### [ABOUT THIS EXERCISE]
Please print the entries below exactly, from the line with "sp.wait_ge(dispatched, 16 *" through the line with "sp.wait_ge(tT_full, 2 *", including both of those lines and leaving out all others.

### [MATERIAL FOR THE TASK]
-=-=-
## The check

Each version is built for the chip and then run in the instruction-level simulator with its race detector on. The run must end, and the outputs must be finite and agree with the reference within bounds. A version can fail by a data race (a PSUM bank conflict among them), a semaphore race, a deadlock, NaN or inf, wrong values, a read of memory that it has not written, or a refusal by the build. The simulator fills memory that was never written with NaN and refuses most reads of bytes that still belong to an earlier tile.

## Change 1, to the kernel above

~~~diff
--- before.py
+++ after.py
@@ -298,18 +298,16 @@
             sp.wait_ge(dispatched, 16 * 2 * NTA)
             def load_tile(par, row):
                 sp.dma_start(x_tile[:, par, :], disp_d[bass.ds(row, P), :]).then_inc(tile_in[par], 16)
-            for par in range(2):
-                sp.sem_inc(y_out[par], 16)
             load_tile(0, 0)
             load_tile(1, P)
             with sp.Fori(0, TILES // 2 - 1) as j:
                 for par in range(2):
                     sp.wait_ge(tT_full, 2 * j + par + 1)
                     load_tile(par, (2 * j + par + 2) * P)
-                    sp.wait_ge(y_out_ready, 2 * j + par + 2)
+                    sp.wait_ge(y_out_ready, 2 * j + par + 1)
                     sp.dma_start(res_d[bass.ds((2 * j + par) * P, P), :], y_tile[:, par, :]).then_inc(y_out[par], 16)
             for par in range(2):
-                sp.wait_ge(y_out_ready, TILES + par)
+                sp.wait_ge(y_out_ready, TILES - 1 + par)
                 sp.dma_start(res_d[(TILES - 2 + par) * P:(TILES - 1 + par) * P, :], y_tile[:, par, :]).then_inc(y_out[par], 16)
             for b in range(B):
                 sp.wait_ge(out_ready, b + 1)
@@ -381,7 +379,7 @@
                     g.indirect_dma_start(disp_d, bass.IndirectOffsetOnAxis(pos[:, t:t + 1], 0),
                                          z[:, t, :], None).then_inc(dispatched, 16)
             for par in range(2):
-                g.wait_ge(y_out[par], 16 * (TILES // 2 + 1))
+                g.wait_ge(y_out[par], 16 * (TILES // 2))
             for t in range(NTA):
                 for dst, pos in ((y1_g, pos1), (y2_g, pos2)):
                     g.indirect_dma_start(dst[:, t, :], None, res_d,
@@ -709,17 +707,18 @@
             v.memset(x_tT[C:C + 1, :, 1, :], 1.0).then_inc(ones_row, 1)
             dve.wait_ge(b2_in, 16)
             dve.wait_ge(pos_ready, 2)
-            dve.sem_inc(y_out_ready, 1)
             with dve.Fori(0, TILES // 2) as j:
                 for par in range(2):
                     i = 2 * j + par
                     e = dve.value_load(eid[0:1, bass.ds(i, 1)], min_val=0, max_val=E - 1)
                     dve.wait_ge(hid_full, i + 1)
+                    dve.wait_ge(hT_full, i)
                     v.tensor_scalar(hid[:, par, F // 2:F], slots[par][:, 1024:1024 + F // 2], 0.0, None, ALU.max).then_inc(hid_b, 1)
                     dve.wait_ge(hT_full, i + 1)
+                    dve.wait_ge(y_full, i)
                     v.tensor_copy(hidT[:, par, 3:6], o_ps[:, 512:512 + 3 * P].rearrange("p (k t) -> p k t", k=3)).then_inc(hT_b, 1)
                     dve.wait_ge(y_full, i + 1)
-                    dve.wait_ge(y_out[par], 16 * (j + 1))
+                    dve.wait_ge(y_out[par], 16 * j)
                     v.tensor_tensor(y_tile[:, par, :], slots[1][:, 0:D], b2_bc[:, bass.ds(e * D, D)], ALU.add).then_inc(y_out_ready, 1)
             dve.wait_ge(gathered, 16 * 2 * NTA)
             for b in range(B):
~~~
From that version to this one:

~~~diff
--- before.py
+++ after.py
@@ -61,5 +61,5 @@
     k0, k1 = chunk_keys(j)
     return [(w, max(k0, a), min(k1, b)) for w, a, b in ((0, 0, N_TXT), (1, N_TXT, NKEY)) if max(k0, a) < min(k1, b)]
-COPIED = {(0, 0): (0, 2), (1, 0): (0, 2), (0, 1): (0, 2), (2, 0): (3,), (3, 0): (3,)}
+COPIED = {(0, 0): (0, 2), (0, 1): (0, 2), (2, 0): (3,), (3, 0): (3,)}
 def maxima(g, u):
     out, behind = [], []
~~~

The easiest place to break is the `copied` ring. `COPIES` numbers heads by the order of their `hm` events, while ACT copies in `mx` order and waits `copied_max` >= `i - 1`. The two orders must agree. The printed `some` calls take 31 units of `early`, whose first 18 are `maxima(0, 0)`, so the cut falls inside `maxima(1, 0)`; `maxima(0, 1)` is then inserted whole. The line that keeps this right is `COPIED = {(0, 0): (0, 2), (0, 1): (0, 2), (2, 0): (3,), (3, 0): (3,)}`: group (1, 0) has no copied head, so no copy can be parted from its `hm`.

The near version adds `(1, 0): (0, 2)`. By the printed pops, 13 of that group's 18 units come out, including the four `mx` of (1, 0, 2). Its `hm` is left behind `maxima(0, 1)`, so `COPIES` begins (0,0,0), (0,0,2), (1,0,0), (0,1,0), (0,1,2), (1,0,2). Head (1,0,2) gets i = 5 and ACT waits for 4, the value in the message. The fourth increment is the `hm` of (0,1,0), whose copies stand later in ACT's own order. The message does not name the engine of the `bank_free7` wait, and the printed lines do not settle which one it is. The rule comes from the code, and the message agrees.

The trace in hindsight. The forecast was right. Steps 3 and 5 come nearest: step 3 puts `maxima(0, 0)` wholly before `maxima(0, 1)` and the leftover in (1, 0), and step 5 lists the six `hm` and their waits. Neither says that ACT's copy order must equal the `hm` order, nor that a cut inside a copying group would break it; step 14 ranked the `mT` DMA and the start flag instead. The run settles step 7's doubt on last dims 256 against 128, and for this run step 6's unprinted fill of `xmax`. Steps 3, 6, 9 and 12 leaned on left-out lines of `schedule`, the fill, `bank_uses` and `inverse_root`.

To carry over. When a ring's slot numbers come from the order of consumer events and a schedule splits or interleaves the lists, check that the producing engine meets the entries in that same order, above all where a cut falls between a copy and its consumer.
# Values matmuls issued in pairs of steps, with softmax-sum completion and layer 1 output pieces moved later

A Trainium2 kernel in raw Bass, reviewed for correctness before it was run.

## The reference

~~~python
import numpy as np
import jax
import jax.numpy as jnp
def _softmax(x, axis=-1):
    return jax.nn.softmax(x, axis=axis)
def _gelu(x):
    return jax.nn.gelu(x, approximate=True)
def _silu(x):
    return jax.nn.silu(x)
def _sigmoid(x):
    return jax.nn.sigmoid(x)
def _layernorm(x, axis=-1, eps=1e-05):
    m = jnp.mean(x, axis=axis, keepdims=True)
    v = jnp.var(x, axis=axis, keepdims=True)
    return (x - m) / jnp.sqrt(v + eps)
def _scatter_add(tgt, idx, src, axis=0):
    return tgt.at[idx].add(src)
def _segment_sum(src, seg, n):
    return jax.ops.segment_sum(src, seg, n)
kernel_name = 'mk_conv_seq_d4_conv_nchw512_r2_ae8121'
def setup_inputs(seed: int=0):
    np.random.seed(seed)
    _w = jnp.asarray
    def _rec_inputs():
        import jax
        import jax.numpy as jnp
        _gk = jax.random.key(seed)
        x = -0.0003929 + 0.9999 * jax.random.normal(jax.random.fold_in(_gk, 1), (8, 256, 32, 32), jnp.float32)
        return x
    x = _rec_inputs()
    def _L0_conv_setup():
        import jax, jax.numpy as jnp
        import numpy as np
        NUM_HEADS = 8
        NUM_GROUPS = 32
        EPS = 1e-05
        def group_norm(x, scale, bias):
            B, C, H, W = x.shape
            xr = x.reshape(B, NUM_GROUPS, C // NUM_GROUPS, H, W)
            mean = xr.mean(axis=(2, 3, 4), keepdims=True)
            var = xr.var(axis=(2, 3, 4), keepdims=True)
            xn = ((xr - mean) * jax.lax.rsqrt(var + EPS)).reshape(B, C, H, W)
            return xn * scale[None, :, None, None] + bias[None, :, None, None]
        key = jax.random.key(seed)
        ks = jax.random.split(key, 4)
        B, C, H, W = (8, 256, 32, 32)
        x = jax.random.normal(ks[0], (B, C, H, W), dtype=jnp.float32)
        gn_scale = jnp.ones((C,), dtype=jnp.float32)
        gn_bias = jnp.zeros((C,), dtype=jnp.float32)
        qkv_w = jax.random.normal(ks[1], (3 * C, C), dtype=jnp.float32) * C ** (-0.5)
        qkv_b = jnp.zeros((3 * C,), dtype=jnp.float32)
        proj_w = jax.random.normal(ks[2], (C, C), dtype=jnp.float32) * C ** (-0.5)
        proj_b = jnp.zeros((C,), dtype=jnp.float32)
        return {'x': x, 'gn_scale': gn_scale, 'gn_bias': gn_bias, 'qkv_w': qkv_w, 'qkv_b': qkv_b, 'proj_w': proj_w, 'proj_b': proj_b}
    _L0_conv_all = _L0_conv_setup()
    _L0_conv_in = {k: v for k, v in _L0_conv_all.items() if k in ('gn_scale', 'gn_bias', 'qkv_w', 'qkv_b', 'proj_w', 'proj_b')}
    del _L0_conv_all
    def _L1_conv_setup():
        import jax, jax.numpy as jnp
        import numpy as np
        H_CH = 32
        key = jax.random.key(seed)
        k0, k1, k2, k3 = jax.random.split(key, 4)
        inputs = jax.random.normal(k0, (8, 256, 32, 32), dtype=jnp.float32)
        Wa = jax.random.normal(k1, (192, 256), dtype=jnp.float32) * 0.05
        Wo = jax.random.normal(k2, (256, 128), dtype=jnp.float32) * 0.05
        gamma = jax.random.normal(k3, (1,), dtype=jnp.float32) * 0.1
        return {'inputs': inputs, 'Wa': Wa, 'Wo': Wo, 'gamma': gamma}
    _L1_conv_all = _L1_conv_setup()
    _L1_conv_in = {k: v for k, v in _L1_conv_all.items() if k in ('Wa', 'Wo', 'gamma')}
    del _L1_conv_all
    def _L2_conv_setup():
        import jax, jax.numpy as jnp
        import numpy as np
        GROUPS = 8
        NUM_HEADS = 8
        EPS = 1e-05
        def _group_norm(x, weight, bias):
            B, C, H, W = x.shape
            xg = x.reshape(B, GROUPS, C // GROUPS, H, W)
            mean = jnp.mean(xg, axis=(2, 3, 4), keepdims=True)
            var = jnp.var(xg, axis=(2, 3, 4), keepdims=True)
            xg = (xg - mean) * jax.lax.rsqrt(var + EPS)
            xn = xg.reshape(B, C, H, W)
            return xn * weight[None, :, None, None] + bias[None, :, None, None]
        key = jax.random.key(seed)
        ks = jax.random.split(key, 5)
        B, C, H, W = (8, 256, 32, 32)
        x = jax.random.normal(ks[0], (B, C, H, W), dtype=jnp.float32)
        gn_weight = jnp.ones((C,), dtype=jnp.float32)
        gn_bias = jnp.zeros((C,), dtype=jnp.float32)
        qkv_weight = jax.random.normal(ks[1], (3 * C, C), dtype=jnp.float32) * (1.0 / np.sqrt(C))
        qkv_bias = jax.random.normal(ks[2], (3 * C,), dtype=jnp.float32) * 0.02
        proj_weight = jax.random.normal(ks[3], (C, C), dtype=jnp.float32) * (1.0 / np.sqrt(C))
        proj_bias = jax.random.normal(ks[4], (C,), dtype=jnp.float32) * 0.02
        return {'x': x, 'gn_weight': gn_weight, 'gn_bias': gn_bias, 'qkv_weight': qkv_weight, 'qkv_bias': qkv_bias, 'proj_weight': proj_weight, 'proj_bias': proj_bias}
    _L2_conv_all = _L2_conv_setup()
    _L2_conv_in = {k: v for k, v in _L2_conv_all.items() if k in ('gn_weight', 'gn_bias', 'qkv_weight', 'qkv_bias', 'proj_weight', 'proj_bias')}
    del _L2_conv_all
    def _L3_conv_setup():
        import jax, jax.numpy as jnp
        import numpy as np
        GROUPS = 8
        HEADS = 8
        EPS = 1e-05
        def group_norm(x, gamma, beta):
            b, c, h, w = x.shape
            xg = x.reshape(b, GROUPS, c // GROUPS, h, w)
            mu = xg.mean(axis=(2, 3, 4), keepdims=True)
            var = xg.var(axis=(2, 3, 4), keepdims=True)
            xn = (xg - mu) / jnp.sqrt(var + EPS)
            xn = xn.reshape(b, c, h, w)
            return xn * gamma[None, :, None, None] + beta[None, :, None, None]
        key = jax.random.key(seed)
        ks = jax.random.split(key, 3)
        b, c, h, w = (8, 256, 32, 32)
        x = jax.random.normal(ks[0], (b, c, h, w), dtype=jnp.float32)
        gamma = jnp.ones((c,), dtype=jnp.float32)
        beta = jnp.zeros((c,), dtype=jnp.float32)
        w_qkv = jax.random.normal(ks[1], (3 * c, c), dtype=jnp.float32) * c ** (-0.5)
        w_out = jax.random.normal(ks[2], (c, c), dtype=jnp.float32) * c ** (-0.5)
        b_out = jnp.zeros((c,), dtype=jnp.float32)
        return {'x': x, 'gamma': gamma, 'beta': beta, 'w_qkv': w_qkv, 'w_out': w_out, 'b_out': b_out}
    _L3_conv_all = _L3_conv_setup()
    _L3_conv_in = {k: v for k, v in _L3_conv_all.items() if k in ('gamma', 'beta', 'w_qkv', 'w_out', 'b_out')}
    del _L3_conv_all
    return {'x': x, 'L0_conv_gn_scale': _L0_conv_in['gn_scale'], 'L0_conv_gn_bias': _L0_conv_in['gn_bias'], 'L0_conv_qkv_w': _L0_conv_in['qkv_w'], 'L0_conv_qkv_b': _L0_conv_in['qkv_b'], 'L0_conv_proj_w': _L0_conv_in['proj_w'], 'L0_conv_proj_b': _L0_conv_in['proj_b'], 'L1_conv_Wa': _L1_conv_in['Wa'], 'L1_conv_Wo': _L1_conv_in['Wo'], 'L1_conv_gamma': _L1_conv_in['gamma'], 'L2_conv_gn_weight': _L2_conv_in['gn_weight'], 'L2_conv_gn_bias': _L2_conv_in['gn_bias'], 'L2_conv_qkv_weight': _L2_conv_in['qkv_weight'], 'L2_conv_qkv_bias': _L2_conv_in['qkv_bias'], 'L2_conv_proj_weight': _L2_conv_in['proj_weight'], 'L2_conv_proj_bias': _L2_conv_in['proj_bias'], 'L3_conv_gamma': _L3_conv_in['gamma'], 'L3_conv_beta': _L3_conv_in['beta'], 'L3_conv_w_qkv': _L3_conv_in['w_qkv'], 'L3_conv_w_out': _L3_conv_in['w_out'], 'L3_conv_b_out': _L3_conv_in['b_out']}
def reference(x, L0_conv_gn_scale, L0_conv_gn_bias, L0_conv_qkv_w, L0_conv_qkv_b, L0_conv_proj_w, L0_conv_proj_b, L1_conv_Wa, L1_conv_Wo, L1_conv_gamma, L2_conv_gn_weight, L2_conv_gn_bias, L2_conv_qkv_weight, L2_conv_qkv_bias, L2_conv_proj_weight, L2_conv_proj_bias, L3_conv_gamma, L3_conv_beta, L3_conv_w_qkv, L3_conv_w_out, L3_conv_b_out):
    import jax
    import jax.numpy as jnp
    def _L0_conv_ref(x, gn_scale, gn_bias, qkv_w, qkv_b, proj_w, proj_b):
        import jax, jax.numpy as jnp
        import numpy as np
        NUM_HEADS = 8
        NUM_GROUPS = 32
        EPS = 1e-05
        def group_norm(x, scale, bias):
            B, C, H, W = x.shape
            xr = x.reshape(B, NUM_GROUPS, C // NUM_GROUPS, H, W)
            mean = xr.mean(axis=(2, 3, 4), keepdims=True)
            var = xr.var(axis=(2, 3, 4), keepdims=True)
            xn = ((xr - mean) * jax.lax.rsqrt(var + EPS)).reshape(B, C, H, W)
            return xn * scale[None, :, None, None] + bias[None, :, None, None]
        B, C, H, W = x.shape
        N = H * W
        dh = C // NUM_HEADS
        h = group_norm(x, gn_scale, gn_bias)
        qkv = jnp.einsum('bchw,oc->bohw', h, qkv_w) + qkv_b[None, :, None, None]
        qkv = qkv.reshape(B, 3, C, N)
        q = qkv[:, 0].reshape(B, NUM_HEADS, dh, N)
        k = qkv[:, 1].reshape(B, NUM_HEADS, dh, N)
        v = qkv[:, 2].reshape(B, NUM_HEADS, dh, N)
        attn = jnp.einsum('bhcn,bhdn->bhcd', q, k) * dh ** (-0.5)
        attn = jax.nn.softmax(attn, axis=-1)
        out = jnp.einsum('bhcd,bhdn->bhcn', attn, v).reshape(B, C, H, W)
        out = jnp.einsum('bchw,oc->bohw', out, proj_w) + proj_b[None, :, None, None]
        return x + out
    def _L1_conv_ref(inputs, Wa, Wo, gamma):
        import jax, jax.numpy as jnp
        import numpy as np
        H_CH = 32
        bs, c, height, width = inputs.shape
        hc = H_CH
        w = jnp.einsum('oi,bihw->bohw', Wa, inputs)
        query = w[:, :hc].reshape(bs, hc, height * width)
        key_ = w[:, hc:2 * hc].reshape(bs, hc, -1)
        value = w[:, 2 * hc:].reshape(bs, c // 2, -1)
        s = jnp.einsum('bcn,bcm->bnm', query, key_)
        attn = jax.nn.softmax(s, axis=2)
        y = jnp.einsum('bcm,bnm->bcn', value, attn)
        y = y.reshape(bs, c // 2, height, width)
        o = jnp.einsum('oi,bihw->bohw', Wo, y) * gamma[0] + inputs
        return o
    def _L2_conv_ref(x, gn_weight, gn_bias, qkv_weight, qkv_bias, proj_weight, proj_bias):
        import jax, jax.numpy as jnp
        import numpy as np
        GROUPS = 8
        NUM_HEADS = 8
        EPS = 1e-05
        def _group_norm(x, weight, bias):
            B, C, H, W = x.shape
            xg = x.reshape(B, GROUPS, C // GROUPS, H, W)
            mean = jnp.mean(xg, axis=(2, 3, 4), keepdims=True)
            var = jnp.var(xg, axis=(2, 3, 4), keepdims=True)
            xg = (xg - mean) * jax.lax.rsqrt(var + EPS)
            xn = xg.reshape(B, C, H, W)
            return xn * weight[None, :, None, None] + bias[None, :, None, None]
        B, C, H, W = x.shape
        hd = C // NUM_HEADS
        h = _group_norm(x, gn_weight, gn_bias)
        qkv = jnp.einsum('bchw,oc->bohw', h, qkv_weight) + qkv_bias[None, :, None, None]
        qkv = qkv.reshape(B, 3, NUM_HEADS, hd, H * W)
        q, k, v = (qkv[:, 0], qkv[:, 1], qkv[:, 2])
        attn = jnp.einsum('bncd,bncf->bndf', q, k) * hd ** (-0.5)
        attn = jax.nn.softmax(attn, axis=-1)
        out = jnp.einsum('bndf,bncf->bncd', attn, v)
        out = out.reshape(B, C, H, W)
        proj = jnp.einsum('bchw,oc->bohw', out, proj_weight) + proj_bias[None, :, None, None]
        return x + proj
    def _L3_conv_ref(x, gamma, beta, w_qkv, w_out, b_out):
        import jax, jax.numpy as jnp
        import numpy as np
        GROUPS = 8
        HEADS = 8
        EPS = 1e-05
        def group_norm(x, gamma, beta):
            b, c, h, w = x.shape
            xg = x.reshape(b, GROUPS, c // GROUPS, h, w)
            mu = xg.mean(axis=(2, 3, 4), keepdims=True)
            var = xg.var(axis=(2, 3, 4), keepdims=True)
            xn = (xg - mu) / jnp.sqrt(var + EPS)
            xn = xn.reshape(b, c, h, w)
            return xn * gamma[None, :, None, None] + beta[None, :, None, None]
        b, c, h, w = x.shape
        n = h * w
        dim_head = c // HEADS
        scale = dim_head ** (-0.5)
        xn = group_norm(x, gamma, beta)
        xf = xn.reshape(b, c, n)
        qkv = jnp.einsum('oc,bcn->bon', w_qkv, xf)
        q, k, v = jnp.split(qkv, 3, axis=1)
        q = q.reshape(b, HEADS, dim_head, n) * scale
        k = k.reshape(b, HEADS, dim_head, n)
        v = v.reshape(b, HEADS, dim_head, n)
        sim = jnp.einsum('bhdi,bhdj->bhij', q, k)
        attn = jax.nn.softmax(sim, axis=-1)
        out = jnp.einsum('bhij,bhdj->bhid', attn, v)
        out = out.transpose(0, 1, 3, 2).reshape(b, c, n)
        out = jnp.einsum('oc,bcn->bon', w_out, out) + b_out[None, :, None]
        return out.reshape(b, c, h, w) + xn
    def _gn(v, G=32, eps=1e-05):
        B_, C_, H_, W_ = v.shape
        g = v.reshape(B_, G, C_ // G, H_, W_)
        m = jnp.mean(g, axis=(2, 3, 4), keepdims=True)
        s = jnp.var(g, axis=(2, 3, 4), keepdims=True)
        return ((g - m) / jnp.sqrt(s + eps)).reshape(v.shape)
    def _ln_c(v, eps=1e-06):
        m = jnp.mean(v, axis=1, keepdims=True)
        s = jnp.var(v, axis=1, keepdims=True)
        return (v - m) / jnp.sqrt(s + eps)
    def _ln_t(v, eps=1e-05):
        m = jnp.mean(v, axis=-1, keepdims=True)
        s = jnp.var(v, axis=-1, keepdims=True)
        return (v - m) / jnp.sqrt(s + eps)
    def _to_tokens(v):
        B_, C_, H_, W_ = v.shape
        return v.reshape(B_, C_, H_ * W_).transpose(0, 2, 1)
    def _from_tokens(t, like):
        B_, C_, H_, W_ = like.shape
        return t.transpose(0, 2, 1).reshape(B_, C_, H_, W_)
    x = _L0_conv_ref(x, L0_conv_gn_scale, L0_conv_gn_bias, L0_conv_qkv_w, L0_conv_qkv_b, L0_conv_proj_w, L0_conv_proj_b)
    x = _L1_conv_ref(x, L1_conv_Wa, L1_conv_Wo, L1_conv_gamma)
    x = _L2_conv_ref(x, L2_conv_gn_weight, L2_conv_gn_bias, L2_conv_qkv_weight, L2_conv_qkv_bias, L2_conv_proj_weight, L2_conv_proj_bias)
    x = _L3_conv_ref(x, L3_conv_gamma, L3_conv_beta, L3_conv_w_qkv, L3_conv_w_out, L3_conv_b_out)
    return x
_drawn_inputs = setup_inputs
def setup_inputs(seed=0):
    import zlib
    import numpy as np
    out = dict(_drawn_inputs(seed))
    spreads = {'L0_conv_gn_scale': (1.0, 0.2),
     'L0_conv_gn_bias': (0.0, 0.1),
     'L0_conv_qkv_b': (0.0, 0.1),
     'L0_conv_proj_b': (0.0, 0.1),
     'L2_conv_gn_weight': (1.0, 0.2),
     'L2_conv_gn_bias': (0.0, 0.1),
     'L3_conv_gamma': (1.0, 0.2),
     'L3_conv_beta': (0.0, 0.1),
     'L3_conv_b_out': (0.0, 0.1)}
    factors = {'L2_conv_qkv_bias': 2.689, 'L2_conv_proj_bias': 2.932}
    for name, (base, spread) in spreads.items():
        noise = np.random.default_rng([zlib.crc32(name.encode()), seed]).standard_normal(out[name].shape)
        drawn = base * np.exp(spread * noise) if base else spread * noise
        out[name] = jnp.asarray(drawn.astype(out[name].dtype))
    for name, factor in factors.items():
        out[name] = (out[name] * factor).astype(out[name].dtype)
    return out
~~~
-=-=-
### [RESPONSE TO THIS EXERCISE]
             sp.wait_ge(dispatched, 16 * 2 * NTA)
             def load_tile(par, row):
                 sp.dma_start(x_tile[:, par, :], disp_d[bass.ds(row, P), :]).then_inc(tile_in[par], 16)
-            for par in range(2):
-                sp.sem_inc(y_out[par], 16)
             load_tile(0, 0)
             load_tile(1, P)
             with sp.Fori(0, TILES // 2 - 1) as j:
                 for par in range(2):
                     sp.wait_ge(tT_full, 2 * j + par + 1)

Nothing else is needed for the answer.